Online Endpoint
Overview
Online endpoints are used for online (real-time) inferencing. They deploy models behind a web server that can return predictions under the HTTP protocol.
You may use them when:
- you have low-latency requirements
- your model can answer the request in a relatively short amount of time
- your model's inputs fit on the HTTP payload of the request
- you need to scale up in term of number of request
We recommend you use Kubernetes online endpoints.
Model deployment example
Description
Submit pipelines, deploys on AI-Platforms
The emphasis of the notebook is on the deployment of the trained model to an online endpoint.
The notebook includes:
- A 3-stage training pipeline (train → analyze → score)

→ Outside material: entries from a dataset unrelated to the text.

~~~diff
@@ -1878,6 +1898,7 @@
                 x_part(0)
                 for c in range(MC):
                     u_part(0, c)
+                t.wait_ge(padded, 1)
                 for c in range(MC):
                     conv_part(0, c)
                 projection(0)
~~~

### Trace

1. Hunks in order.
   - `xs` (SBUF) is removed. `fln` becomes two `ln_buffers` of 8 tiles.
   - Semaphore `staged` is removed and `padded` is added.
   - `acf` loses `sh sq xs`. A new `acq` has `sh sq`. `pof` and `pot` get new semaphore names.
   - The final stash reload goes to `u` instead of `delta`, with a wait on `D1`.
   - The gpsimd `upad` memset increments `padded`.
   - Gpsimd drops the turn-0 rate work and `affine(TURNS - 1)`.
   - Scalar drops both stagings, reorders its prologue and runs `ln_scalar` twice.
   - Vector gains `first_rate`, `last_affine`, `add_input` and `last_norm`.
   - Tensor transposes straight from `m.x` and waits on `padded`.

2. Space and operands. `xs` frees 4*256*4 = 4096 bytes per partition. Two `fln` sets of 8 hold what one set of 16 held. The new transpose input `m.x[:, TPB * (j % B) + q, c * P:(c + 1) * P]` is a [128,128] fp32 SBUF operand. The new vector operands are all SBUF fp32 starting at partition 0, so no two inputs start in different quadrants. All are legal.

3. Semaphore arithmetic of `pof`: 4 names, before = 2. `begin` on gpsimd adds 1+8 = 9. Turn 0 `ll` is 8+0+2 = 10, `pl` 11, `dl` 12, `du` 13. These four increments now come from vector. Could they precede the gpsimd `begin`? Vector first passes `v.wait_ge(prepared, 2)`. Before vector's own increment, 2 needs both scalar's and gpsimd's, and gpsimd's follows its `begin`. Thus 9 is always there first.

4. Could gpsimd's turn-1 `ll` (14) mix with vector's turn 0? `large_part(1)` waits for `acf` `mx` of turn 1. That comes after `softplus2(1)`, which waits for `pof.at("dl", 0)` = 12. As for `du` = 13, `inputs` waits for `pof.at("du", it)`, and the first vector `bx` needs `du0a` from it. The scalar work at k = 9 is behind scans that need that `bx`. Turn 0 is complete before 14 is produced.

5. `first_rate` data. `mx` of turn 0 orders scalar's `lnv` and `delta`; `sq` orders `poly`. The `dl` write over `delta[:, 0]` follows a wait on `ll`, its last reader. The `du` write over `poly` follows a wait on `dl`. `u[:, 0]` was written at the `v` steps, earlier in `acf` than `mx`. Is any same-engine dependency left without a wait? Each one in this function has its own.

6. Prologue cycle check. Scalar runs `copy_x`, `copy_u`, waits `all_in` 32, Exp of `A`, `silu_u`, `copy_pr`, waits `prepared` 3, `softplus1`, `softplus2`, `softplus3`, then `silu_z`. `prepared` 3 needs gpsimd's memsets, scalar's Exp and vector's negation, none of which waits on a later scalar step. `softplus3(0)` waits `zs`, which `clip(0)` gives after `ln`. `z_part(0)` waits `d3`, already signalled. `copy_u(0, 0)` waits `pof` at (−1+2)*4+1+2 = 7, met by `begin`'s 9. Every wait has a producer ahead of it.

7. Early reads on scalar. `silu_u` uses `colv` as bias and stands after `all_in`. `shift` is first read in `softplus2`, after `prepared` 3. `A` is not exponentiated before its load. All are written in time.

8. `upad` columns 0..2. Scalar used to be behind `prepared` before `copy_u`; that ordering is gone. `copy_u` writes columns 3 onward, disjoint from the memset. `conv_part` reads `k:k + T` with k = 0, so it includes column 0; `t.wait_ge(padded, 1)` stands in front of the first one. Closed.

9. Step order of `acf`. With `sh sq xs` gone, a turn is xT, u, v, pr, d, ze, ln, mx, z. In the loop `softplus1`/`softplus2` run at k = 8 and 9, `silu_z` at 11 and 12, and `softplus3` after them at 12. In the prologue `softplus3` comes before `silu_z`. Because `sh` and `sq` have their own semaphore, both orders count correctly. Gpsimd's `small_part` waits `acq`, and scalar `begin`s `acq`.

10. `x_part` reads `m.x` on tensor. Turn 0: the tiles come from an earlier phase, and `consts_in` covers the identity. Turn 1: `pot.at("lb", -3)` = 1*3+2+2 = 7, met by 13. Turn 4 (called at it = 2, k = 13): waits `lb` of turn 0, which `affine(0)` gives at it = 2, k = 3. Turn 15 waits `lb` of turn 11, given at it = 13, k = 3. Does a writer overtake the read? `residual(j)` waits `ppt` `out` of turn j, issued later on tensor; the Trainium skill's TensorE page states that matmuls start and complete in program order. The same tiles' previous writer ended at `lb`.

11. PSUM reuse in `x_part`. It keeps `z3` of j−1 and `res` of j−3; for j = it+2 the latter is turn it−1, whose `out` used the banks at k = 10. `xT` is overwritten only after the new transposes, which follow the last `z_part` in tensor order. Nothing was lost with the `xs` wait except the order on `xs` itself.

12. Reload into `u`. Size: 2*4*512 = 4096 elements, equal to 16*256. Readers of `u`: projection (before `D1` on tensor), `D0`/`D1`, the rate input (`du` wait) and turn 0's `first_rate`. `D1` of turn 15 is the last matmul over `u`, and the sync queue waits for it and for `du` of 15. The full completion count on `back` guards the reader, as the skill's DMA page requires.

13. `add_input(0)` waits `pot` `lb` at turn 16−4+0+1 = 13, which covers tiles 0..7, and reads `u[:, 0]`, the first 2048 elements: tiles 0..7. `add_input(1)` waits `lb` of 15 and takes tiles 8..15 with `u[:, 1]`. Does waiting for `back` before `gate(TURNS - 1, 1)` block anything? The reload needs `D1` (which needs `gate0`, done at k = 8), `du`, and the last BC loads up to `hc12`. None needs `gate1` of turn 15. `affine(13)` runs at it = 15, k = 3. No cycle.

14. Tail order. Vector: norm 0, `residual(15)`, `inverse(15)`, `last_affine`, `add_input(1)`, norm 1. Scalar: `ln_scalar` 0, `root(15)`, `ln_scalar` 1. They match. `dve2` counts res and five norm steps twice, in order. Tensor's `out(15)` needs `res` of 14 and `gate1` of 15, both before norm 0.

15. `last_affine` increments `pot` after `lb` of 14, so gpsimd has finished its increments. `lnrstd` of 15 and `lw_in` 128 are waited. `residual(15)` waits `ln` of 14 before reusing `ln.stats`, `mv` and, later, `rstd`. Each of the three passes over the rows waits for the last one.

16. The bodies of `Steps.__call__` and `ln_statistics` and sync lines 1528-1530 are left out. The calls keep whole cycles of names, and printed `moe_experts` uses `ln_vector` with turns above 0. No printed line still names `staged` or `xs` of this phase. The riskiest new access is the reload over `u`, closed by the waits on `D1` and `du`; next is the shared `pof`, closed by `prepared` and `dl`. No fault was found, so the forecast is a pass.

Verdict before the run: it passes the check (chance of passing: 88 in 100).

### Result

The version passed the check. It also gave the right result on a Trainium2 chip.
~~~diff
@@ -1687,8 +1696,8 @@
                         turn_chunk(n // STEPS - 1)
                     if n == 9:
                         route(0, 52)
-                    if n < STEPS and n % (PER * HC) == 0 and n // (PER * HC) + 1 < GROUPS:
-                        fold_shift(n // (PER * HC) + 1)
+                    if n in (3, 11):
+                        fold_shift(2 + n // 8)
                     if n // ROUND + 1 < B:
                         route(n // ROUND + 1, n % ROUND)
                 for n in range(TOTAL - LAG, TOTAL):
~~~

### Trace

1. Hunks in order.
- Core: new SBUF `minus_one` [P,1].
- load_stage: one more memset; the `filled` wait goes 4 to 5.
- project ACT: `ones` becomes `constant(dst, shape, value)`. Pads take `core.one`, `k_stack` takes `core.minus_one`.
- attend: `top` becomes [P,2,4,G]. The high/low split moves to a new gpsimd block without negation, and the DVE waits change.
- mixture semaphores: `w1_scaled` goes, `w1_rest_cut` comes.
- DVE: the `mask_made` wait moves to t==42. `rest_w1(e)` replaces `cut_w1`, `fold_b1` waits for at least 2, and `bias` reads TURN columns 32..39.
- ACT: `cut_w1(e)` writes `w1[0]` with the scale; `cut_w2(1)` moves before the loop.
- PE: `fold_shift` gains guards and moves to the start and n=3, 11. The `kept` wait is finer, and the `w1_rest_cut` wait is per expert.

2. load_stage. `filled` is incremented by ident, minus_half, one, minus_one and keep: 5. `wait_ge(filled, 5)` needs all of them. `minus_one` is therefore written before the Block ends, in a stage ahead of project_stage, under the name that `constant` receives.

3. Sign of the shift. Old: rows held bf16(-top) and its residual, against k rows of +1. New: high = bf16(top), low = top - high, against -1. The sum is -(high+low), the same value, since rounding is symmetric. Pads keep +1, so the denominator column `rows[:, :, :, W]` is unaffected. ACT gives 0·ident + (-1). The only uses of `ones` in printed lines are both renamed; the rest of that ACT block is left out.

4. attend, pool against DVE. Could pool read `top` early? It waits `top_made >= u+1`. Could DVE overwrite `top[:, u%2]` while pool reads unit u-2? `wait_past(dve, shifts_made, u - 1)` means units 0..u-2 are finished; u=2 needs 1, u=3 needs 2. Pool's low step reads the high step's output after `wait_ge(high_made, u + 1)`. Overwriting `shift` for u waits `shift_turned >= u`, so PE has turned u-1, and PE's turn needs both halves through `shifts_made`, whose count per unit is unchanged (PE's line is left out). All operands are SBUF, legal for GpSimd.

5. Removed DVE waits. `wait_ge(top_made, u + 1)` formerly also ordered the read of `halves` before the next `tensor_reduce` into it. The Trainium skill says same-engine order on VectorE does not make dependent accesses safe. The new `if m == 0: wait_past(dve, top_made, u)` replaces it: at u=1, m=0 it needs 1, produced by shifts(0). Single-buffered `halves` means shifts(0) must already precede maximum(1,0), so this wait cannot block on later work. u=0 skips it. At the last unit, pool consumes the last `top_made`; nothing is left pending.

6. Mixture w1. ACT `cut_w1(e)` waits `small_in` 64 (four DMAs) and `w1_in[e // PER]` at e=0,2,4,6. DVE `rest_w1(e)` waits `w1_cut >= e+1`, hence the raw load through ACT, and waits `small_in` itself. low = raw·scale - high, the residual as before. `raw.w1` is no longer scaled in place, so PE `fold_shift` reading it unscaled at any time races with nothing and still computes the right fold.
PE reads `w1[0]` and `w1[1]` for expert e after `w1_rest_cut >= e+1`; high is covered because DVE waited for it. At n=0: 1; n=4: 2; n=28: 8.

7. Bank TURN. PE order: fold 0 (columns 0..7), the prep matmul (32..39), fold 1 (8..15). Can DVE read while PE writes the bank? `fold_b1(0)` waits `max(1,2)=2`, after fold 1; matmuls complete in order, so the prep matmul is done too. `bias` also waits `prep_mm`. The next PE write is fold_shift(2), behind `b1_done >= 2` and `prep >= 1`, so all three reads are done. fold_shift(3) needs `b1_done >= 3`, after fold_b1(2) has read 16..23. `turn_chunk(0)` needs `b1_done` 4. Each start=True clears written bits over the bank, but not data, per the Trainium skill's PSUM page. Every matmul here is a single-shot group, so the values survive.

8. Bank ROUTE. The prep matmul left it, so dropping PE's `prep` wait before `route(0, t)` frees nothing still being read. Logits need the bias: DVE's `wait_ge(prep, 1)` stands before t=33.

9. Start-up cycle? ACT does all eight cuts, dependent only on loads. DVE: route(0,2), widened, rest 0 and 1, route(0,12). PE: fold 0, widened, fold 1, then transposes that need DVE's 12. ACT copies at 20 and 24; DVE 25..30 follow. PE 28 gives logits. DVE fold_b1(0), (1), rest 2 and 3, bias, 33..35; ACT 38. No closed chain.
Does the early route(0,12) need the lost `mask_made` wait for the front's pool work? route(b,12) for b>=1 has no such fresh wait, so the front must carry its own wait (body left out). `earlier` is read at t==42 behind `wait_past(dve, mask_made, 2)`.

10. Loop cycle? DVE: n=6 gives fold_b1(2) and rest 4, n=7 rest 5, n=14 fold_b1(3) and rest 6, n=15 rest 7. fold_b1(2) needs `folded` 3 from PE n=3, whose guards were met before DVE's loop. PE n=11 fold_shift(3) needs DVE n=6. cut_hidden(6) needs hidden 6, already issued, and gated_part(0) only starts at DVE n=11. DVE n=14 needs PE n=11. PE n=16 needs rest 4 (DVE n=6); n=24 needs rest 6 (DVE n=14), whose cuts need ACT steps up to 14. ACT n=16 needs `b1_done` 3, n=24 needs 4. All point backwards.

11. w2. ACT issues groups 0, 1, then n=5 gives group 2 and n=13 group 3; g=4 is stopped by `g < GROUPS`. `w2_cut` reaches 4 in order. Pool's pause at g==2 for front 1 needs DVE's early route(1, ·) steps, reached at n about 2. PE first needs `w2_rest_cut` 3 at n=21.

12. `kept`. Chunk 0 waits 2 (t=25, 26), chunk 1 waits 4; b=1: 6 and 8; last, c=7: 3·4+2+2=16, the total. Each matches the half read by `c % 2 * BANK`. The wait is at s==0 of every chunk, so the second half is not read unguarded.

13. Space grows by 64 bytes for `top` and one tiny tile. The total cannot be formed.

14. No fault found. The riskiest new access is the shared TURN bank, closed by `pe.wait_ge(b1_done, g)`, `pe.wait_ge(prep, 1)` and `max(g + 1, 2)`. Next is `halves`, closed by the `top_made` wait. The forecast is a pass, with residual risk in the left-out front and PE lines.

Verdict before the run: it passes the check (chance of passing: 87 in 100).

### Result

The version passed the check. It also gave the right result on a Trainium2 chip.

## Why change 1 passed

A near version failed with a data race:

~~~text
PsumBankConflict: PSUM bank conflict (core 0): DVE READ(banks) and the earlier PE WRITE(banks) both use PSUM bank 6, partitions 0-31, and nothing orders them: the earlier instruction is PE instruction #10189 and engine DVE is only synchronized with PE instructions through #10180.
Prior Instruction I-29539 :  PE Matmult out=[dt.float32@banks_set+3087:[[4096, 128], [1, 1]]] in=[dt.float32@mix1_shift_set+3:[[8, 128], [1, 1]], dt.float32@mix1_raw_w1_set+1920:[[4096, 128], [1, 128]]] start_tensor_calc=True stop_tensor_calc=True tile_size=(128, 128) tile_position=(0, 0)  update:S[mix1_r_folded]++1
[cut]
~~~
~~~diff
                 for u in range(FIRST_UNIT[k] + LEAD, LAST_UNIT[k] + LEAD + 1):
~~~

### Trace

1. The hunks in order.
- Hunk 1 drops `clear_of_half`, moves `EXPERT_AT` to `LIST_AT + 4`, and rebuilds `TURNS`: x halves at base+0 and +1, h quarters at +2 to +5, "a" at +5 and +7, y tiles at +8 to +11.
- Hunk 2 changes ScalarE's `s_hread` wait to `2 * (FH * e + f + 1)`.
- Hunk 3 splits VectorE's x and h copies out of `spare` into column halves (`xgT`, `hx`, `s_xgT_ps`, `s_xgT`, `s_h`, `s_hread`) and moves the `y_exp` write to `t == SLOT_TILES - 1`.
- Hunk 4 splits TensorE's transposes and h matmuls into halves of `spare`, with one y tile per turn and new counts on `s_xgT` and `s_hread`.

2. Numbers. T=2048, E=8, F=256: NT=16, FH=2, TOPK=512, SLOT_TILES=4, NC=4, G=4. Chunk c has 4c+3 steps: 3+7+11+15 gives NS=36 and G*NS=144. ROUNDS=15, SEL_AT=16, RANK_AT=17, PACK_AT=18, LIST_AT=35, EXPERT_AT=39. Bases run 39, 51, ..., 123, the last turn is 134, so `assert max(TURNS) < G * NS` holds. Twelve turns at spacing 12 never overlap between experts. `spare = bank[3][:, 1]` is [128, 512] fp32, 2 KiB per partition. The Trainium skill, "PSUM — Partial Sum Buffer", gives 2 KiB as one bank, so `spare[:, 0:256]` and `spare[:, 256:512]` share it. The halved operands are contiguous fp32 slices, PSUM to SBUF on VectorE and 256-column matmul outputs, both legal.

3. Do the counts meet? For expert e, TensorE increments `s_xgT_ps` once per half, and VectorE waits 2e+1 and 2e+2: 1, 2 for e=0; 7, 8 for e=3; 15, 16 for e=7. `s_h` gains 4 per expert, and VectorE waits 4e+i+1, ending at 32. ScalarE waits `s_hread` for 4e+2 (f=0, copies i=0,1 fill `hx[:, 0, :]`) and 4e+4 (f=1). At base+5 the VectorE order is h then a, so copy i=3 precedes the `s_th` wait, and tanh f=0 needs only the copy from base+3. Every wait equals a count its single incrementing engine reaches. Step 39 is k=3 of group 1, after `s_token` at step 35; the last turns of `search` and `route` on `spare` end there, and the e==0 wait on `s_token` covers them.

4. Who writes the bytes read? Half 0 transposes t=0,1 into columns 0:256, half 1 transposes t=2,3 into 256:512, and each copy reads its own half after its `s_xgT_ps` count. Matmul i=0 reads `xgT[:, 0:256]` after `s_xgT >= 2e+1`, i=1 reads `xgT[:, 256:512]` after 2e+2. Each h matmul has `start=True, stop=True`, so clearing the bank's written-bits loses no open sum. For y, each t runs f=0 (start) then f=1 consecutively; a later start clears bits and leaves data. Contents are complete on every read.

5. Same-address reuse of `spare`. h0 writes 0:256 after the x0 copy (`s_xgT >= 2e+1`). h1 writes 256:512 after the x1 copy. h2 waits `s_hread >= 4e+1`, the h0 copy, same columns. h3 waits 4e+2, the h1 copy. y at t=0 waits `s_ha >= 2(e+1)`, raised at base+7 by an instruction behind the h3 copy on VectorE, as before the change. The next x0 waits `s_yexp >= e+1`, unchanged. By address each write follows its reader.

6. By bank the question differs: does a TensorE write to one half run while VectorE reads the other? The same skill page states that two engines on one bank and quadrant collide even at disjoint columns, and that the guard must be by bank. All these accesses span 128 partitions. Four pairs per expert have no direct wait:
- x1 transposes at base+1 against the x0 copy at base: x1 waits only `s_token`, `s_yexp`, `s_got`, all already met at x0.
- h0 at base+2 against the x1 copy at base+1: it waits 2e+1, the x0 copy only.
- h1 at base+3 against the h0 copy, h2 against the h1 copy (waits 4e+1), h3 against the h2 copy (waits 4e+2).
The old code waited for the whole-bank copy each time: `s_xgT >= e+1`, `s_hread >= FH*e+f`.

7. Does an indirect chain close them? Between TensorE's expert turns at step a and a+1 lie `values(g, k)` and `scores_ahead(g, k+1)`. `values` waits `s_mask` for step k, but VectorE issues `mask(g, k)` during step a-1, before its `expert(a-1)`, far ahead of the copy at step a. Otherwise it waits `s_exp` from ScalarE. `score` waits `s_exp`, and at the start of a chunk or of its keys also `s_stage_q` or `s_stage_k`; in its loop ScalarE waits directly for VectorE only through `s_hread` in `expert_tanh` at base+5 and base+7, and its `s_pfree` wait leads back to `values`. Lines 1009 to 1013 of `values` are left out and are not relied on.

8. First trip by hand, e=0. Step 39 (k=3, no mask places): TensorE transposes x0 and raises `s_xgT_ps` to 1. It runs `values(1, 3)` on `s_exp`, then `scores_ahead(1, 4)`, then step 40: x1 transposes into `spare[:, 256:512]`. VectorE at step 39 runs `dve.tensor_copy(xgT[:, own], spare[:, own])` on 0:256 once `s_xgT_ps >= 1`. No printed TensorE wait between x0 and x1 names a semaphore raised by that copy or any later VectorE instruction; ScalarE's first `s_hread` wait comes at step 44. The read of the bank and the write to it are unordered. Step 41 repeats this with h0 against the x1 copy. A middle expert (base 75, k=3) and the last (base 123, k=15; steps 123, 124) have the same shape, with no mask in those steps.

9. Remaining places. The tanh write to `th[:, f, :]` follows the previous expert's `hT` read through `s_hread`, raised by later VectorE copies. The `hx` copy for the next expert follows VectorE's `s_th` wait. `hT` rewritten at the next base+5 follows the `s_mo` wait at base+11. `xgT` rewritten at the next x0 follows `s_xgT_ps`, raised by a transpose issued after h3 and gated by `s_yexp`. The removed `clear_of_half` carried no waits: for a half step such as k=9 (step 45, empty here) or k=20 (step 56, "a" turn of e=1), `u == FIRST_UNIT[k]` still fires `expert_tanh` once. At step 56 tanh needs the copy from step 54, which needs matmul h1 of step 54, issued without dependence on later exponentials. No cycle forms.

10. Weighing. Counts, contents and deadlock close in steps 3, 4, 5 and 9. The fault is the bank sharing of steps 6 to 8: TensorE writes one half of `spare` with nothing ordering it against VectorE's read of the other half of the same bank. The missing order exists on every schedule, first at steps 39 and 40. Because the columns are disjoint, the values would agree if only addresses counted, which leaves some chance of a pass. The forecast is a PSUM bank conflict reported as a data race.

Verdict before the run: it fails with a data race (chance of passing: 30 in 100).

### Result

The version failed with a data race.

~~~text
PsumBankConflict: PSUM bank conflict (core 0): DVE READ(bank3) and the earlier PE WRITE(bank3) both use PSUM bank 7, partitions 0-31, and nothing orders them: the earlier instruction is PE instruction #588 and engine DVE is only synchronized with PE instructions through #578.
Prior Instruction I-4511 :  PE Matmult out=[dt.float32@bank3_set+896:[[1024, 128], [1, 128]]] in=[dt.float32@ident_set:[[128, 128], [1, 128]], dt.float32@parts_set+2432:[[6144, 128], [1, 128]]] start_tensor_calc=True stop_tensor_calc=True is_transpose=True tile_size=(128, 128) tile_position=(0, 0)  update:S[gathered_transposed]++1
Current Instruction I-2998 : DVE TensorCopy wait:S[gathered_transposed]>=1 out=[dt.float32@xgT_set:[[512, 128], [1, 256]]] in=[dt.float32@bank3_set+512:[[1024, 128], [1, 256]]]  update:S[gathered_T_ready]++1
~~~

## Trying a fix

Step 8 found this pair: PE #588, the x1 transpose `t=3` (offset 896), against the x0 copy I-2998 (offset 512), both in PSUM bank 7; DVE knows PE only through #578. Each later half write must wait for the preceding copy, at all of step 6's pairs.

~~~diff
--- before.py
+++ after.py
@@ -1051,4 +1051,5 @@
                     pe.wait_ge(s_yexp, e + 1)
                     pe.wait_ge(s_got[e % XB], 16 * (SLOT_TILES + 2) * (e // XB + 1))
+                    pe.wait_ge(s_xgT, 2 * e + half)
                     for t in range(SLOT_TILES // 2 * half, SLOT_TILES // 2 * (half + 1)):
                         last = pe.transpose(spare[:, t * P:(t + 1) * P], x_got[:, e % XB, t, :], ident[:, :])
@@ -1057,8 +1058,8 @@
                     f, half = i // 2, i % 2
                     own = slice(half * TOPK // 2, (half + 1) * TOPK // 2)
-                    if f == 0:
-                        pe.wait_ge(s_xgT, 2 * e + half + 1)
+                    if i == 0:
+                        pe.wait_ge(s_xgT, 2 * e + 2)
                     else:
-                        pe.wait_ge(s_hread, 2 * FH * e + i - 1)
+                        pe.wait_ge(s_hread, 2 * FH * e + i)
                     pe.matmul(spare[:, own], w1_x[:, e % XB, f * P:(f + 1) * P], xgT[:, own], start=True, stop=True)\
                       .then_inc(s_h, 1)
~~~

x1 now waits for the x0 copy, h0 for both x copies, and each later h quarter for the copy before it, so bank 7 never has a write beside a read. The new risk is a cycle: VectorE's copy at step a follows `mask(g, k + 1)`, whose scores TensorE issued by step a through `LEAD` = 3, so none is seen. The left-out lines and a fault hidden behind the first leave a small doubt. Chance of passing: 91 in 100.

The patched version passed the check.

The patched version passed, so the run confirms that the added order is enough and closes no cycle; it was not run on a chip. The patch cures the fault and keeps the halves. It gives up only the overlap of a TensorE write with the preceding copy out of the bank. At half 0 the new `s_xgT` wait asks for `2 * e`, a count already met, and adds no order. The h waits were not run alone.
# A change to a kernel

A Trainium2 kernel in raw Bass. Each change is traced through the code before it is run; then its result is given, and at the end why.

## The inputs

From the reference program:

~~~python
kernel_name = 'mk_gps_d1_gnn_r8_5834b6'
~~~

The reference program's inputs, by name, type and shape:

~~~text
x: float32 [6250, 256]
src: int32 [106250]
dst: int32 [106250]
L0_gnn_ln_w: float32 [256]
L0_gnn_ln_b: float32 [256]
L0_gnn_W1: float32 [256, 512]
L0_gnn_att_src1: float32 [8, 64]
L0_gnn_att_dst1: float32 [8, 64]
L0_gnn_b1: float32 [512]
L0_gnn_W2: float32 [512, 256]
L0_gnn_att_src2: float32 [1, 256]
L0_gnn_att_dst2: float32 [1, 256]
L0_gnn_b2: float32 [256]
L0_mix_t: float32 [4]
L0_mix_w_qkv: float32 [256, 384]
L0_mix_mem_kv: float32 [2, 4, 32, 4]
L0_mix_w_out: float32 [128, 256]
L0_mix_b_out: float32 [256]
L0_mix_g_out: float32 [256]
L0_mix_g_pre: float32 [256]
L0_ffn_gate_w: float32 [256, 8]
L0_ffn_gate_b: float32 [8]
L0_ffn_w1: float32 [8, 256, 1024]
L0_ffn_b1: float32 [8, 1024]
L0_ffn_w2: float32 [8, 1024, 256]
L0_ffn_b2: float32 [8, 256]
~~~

- Model registration from the pipeline output
- Creates a Kubernetes Online Endpoint
- Deploys the model using
KubernetesOnlineDeployment - Configures compute and resource constraints
- Sets traffic to the deployment
- Includes a curl-based test for online inference
Instructions
-
Go to the repository folder with the notebook example and associated files and folders:
-
Copy the
train-on-ai-platform-aks.ipynbto your development environment in AI platform. -
Before running the notebook to deploy the pipeline, ensure your environment is properly set up and the few configuration values (like workspace and compute names) are filled in.
-
Follow the instructions in the notebook and run the code cells.